Je voudrais redevenir un coureur qui va faire ses footings avec des copains sans que cela devienne à chaque fois un débriefing.
Après une semaine de boulot, même le WE j'ai l'impression de devoir toujours justifier mes décision, mes actions mes arbitrages.
Heureusement, j'ai un beau projet pour cet automne dans l'hémisphère sud ... du plaisir, du sport, de l'évasion.

vendredi 20 mai 2011

séjour en Ethiopie

je recense les coureurs et coureures qui sont partants pour un séjour sportif et touristique en Ethiopie. Ce serait 10 jours fin juillet à condition d'être minimum 10 pour louer un car et sillonner dans plein d'endroits, courir le matin et visiter l'après midi et même recourir le soir pour ceux qui veulent bien sûr, d'autres se contenteront de 3 ou 4 séances et certains 15 ... . Comme j'ai fait des repérages, plusieurs endroits où j'ai couru sont déjà programmés, Hawasa chez Hailé, Sululta et Entoto au dessus d'addis, cela varie entre 1700 et 3000m d'altitude avec des plateaux pour faire du rythme avec des champions Ethiopiens et des côtes pour ceux qui préparent des trails.
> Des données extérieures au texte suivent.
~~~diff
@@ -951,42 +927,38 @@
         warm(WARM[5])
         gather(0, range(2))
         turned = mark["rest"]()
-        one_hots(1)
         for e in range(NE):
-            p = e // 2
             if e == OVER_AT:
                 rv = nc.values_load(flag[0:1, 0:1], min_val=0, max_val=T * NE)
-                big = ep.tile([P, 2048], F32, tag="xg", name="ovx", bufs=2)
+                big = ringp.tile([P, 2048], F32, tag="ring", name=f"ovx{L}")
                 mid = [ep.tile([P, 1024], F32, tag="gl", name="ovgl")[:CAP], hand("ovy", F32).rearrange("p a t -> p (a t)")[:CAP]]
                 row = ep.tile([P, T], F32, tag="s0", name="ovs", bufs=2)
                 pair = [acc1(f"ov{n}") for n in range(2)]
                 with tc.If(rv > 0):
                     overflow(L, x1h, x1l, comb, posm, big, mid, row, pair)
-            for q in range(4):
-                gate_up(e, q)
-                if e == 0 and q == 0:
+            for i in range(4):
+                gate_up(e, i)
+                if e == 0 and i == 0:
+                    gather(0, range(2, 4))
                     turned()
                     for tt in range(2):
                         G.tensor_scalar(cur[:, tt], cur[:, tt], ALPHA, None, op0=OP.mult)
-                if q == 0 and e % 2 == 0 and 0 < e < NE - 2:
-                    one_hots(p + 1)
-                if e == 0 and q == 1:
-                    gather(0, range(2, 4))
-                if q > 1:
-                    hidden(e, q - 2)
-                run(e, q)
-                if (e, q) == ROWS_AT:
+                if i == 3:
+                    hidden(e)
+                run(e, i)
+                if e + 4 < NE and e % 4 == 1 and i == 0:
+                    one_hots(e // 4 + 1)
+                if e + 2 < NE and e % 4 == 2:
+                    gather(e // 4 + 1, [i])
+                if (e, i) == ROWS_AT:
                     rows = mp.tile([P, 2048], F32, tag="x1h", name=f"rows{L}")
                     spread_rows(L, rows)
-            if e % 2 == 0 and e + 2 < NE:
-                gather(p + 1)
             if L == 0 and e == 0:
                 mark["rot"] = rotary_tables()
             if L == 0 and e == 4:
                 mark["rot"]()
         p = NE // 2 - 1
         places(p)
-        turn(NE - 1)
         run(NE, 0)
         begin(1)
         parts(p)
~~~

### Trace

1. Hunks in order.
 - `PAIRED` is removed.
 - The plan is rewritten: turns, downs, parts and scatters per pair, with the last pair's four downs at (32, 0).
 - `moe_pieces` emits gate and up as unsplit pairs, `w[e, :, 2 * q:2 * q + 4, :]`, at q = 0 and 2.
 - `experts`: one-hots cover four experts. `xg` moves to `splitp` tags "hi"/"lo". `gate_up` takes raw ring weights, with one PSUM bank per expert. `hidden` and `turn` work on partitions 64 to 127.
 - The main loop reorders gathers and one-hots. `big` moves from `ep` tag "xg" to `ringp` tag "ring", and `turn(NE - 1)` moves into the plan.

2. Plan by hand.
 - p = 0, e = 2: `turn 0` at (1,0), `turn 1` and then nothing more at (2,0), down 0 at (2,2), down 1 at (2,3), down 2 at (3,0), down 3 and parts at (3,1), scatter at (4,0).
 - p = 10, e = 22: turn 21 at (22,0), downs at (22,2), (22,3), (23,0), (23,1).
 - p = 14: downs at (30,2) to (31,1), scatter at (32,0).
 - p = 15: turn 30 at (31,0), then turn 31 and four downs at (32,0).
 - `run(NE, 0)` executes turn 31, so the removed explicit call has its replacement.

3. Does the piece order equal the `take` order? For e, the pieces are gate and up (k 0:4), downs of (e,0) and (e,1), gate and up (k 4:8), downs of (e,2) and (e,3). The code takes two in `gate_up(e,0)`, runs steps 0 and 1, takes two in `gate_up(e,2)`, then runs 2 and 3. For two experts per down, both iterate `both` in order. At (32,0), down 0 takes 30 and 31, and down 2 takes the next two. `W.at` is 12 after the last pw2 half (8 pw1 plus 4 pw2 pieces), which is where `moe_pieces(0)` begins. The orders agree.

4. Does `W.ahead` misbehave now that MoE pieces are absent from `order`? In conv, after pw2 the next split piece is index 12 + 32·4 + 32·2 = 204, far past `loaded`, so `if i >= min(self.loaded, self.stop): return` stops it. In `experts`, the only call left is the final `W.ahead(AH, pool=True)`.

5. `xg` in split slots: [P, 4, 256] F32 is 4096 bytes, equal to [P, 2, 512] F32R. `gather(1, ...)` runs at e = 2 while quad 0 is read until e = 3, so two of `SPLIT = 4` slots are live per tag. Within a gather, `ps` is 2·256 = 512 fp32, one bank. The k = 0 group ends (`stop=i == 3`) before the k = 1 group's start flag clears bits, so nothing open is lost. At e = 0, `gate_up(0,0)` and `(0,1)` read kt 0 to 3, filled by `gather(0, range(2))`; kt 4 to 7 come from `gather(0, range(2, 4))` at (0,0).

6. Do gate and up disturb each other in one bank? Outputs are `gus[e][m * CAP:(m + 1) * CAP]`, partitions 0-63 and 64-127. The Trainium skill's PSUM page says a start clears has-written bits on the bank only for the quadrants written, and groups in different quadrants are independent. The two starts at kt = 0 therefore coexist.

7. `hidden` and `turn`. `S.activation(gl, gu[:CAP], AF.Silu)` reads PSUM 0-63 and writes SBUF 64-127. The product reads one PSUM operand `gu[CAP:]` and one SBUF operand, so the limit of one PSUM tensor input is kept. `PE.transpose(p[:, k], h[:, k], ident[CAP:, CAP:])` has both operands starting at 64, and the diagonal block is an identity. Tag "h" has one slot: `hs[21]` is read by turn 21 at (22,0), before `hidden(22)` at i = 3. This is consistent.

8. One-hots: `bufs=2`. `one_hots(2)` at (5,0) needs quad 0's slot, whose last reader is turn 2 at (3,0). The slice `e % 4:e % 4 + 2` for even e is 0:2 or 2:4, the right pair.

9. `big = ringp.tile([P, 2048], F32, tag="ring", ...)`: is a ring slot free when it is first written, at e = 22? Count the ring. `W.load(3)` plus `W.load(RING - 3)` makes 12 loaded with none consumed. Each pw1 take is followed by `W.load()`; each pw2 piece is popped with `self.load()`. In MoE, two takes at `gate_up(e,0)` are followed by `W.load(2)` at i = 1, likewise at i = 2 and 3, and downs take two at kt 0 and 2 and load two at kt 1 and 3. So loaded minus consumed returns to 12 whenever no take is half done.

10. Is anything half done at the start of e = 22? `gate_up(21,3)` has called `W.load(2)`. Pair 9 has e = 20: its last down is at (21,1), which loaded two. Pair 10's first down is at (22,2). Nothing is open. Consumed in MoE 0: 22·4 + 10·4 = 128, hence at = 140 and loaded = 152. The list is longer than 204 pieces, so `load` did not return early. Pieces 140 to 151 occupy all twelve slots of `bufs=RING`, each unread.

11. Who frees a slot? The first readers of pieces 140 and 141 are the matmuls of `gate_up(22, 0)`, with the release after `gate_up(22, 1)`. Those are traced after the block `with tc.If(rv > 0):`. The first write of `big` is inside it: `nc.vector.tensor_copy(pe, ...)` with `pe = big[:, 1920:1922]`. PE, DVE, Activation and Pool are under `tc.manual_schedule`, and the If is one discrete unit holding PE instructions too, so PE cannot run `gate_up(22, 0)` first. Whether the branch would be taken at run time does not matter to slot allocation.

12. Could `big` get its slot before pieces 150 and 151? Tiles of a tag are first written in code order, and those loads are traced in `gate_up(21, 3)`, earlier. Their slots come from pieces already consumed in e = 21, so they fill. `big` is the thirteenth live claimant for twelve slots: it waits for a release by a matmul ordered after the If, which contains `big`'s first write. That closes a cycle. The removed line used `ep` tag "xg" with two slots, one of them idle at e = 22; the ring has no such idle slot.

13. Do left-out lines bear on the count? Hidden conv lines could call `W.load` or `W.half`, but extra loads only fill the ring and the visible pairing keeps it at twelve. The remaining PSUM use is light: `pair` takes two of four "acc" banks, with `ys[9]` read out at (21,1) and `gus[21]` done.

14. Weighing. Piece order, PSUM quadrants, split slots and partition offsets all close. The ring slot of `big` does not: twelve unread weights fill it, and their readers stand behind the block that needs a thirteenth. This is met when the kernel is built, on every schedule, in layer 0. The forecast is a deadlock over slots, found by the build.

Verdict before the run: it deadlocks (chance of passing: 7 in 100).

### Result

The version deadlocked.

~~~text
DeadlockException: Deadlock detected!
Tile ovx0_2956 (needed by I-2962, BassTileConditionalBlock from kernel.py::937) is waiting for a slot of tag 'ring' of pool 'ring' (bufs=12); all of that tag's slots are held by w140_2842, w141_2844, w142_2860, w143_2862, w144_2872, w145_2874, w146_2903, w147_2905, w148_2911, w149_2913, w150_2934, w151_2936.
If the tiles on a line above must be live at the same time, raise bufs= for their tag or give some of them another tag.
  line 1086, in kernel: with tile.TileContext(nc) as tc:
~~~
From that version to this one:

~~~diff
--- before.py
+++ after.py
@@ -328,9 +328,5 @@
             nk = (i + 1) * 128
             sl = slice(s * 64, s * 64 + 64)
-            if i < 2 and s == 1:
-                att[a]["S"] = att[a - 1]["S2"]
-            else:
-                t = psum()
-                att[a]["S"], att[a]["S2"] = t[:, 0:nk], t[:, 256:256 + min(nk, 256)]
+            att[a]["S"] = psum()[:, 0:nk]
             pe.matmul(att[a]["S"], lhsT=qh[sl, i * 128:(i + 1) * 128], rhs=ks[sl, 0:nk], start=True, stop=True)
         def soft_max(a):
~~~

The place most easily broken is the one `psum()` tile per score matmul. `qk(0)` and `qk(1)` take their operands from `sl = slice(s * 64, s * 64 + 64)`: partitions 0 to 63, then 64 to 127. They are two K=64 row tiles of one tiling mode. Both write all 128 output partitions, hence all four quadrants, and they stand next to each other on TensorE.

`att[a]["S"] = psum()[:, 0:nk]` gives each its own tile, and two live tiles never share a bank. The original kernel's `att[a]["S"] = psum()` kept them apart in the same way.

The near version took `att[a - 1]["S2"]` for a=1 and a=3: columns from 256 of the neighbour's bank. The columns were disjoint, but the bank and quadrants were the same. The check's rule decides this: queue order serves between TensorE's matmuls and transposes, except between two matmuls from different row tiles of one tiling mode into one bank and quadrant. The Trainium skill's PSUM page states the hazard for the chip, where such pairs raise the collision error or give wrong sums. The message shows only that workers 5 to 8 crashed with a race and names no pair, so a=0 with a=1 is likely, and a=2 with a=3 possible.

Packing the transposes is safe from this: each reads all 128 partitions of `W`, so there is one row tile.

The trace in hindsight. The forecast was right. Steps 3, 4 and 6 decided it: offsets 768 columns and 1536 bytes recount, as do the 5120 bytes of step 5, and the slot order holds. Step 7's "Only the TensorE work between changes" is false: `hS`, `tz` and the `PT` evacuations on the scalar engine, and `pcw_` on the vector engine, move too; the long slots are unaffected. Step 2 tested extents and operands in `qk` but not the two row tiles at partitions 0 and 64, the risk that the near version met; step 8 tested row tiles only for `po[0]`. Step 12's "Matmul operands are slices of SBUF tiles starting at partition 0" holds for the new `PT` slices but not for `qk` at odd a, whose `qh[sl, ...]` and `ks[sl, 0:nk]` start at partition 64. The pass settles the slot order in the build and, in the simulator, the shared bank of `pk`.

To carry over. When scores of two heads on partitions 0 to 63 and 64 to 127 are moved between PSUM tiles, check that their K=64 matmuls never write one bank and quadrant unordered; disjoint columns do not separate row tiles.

Envoyez moi un message si ça vous branche sérieusement. charlielehoangan à gmail point com

dimanche 1 mai 2011

deux exemples de début de préparation de marathon

Voici 3 semaines présentées avec entraînement à la FC et l'autre à l'allure.
Pour la FC, c'est basé sur une observation lors des séances de préparation générale et avec le test de paliers de FC de christian Delerue.
C'est pour un coureur qui veut terminer le marathon avec 3 séances par semaine avec un chrono approximatif de 4 heures. L'idéal c'est qu'il communique avec un entraîneur pour donner ses impressions sur les séances, surtout après le bloc du WE qui est assez difficile. L'entraîneur saura modifier si nécessaire la charge ou les intensités.